Benchmarking Collaborative Learning Methods Cost-Effectiveness for Prostate Segmentation
Lucia Innocenti, Michela Antonelli, Francesco Cremonesi, Kenaan, Sarhan, Alejandro Granados, Vicky Goh, Sebastien Ourselin, Marco Lorenzi

TL;DR
This study compares federated learning and consensus-based methods for prostate MRI segmentation, showing that consensus methods can be as effective or better and more cost-efficient, offering a promising alternative for collaborative medical imaging tasks.
Contribution
First to evaluate consensus-based methods like label fusion in collaborative learning for medical image segmentation, demonstrating their effectiveness and cost-efficiency compared to federated learning.
Findings
Consensus methods match or outperform federated learning in accuracy.
Consensus approaches are highly cost-effective.

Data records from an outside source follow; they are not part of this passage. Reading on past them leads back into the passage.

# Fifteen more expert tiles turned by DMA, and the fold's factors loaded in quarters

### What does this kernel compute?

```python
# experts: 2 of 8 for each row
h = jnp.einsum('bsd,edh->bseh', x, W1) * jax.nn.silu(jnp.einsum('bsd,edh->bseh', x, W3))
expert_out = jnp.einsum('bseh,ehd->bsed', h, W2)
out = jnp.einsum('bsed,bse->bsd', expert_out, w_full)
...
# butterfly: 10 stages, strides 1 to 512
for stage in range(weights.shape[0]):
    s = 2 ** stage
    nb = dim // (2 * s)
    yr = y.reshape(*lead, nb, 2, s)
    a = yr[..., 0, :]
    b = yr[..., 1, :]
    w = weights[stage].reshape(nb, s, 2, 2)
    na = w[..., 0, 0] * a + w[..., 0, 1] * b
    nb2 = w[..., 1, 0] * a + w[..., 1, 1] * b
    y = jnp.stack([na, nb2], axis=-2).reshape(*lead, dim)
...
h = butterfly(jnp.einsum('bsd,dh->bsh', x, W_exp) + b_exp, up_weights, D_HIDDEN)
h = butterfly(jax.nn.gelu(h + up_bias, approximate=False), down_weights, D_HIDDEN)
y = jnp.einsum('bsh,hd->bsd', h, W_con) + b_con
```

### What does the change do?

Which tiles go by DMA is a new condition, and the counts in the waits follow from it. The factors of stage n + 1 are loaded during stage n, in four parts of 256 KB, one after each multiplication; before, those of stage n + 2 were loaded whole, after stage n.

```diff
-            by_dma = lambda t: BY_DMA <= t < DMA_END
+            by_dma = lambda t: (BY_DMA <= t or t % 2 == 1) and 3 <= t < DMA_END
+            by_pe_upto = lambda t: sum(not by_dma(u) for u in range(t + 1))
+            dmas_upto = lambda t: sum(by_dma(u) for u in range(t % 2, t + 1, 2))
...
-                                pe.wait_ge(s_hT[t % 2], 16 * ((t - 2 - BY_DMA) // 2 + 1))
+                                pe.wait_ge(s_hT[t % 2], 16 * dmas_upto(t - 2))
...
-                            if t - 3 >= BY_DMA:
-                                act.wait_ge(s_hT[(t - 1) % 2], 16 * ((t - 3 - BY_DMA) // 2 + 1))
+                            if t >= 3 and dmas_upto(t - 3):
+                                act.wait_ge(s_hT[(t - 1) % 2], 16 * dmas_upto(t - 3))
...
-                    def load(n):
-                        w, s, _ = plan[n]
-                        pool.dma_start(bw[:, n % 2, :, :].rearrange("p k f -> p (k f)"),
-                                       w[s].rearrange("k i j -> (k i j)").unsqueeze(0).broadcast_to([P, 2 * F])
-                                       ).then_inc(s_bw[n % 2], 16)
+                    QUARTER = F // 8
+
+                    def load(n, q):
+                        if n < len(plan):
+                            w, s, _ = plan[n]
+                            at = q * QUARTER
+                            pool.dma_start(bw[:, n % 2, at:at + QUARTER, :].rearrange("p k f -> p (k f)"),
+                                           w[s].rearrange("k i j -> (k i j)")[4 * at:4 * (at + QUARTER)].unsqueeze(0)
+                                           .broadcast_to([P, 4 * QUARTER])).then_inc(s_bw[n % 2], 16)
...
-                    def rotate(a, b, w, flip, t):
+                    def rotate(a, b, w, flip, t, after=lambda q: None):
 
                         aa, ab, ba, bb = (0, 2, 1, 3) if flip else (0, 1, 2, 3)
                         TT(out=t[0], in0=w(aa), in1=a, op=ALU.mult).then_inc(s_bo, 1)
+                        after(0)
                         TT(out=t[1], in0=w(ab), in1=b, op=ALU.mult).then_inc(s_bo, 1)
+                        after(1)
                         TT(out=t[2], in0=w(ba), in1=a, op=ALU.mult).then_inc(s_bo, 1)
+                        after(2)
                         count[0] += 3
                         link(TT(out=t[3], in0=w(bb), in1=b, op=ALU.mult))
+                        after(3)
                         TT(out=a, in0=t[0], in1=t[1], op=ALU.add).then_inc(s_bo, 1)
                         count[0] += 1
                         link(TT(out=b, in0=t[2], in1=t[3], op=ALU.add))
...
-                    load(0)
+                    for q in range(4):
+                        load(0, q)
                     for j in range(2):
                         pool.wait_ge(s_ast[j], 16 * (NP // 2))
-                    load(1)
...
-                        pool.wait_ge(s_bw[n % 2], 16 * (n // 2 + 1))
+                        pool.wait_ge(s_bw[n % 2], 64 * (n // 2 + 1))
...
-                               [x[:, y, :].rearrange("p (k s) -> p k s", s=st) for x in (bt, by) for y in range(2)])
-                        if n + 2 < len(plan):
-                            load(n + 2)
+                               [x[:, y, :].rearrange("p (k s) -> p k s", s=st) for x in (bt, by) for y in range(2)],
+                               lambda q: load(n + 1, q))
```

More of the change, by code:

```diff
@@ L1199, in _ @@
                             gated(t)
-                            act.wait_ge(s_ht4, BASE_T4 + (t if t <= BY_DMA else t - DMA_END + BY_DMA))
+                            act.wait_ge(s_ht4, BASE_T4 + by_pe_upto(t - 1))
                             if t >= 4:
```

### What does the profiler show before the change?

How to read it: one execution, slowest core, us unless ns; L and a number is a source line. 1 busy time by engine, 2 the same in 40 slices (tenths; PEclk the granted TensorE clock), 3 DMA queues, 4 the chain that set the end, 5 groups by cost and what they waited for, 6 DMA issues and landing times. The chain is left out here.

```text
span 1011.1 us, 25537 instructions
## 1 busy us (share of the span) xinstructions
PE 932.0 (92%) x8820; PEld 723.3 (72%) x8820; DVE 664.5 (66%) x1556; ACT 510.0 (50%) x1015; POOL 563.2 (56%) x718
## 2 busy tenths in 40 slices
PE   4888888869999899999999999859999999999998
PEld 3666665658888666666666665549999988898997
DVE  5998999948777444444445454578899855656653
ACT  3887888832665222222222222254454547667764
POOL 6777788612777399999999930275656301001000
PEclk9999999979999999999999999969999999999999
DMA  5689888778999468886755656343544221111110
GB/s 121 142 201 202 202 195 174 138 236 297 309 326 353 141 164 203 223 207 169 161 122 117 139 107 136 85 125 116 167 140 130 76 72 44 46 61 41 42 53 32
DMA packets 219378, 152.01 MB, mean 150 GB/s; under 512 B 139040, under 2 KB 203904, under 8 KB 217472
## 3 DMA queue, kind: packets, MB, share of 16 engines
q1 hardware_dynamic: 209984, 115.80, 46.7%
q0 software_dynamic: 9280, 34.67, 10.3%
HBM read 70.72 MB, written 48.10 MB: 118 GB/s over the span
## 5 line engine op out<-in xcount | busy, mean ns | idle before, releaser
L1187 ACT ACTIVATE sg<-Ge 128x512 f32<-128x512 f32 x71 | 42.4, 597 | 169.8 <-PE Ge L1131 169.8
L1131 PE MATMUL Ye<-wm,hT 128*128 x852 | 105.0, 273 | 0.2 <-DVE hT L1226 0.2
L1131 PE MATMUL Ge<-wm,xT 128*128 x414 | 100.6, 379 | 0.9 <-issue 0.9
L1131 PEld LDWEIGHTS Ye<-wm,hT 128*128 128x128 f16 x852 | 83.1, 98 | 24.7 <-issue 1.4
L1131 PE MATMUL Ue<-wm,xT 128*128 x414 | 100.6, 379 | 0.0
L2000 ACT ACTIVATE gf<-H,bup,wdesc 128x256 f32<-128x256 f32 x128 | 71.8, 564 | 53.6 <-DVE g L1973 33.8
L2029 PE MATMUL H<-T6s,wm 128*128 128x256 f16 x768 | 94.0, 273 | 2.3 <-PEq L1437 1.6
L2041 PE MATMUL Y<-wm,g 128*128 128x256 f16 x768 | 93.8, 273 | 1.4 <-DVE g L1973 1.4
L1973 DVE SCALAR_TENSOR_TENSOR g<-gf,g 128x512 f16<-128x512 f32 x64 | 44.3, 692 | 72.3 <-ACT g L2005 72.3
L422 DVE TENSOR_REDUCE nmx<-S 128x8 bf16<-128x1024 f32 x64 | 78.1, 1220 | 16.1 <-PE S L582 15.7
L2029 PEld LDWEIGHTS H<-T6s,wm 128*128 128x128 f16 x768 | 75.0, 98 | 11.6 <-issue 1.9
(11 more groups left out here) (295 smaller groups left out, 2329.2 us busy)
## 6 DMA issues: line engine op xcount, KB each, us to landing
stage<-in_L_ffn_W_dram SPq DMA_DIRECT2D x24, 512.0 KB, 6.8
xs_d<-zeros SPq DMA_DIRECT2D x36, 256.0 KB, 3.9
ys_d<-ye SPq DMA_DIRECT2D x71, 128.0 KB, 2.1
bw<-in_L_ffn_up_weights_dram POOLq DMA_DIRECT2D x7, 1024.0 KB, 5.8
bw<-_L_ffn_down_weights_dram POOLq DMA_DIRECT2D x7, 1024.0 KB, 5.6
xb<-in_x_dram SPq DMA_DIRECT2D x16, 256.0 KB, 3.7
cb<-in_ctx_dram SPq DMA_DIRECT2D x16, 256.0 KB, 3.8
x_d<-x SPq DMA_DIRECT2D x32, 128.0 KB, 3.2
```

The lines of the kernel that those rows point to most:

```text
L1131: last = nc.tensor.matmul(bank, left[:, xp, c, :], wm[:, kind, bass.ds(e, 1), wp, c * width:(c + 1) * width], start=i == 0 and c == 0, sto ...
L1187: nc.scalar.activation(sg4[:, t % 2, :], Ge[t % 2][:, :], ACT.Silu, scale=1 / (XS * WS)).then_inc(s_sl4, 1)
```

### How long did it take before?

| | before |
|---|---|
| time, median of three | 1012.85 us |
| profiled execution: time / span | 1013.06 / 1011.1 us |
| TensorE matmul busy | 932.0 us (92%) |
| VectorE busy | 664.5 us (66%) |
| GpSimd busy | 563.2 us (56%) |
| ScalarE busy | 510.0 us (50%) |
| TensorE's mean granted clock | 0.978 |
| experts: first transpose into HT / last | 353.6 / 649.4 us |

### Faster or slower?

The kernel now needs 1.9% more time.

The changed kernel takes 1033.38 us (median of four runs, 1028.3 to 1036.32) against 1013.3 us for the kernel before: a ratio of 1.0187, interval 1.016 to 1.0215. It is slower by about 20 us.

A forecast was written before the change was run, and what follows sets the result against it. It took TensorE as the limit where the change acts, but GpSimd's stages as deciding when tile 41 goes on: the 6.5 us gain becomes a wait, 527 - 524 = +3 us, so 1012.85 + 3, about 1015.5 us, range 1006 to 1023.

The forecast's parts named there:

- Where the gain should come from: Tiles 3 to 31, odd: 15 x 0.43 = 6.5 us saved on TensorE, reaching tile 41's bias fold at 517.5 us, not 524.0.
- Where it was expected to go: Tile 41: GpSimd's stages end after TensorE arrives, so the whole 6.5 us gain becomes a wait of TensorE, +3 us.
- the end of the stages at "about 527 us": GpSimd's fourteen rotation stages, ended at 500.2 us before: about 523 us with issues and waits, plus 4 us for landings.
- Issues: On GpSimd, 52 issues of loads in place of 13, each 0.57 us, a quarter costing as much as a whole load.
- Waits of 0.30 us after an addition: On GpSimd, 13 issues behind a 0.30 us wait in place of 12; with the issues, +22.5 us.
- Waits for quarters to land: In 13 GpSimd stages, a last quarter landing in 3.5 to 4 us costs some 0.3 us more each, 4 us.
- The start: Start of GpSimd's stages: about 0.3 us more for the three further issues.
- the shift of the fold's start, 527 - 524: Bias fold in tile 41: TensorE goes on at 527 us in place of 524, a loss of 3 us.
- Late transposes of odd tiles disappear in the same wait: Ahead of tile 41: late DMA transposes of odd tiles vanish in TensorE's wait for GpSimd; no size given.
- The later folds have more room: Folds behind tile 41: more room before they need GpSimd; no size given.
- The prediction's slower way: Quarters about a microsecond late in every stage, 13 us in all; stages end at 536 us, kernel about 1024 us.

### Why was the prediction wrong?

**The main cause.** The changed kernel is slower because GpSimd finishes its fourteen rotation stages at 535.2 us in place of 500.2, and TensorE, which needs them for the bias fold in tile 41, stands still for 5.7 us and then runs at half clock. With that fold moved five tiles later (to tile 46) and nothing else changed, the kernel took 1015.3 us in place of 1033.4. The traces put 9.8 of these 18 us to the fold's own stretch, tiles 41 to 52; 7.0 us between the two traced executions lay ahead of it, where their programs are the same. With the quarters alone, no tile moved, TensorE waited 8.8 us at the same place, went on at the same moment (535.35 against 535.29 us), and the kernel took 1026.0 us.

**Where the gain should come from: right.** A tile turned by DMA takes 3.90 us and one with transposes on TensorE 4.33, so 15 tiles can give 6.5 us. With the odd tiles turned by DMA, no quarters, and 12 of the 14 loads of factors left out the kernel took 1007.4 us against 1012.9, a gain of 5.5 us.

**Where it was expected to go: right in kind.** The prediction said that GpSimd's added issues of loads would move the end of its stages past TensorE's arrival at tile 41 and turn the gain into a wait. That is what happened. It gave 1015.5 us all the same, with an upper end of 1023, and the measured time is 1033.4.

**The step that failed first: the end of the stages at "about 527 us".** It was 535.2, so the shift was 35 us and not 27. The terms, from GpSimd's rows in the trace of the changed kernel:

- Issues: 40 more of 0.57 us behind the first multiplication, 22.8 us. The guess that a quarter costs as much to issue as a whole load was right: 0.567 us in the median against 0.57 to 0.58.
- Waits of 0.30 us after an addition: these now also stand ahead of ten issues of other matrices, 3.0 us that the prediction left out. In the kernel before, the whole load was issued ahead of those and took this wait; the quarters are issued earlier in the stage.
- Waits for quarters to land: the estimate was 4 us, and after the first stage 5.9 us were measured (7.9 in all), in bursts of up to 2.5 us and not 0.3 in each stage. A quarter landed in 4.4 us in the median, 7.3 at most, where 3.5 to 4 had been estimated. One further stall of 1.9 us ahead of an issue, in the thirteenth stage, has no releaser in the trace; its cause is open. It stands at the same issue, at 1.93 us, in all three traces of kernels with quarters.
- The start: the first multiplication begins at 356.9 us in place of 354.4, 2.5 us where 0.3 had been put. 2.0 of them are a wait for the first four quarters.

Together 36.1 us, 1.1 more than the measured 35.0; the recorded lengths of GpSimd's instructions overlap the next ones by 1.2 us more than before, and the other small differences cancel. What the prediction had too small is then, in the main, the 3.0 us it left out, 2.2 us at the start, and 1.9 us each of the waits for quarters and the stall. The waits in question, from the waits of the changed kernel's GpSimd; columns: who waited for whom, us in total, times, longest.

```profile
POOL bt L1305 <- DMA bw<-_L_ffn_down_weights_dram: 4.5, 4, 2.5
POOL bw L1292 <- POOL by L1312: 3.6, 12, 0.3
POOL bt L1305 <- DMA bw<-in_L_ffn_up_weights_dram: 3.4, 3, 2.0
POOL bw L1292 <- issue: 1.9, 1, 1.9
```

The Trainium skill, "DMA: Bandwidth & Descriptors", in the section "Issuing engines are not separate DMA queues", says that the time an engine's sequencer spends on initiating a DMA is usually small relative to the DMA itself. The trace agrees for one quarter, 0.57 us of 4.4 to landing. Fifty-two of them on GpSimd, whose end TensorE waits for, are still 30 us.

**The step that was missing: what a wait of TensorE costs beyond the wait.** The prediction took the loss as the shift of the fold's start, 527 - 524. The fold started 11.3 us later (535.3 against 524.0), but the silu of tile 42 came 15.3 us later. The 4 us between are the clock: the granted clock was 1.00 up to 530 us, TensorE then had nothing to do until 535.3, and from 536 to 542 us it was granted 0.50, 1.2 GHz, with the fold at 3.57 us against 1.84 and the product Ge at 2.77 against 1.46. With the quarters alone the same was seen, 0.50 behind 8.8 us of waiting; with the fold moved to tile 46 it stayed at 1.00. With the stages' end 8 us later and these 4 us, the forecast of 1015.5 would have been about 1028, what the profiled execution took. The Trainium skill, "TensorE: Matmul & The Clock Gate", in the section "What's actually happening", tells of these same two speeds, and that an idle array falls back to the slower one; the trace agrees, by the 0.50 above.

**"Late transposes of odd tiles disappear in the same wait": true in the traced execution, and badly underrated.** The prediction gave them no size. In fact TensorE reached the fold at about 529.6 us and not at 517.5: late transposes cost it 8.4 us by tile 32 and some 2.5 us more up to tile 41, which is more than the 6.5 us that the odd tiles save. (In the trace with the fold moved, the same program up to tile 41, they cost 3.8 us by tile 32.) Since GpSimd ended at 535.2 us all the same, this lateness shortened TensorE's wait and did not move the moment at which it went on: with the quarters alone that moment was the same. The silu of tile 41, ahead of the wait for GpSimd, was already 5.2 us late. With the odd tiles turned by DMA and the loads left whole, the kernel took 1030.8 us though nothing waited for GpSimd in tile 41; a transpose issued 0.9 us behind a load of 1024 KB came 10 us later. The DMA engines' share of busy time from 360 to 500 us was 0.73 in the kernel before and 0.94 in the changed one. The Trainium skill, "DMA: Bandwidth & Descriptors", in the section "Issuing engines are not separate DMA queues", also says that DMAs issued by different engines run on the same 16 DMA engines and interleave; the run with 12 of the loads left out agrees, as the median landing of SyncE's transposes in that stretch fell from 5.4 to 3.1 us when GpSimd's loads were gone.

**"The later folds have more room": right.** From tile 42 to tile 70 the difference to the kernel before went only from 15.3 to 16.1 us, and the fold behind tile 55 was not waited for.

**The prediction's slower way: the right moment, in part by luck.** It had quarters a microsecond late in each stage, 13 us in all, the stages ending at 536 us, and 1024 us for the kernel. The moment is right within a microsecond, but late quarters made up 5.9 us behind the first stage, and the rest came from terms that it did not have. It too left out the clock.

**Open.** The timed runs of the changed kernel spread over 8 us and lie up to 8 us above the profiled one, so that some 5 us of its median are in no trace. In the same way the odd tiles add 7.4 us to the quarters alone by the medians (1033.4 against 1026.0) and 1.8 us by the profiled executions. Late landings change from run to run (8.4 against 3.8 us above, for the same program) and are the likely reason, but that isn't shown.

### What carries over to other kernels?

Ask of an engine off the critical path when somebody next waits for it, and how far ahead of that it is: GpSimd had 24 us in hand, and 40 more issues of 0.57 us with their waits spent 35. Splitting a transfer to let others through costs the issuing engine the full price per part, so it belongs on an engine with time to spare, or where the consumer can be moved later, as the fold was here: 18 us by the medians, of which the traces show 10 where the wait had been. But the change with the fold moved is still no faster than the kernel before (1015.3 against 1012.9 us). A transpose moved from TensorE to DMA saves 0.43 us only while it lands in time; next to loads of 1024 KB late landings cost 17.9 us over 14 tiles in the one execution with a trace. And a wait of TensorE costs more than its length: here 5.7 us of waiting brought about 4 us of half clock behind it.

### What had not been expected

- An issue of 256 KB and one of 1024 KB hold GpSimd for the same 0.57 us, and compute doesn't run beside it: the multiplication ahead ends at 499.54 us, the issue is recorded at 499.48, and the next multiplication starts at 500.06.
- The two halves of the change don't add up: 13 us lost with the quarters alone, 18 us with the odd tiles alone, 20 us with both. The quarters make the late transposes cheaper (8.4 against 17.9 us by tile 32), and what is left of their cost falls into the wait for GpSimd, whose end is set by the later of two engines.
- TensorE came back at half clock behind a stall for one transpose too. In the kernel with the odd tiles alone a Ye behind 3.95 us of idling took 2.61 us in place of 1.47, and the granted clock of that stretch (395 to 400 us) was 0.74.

Consensus can be a viable alternative for collaborative medical imaging.
Abstract
Healthcare data is often split into medium/small-sized collections across multiple hospitals and access to it is encumbered by privacy regulations. This brings difficulties to use them for the development of machine learning and deep learning models, which are known to be data-hungry. One way to overcome this limitation is to use collaborative learning (CL) methods, which allow hospitals to work collaboratively to solve a task, without the need to explicitly share local data. In this paper, we address a prostate segmentation problem from MRI in a collaborative scenario by comparing two different approaches: federated learning (FL) and consensus-based methods (CBM). To the best of our knowledge, this is the first work in which CBM, such as label fusion techniques, are used to solve a problem of collaborative learning. In this setting, CBM combine predictions from locally trained…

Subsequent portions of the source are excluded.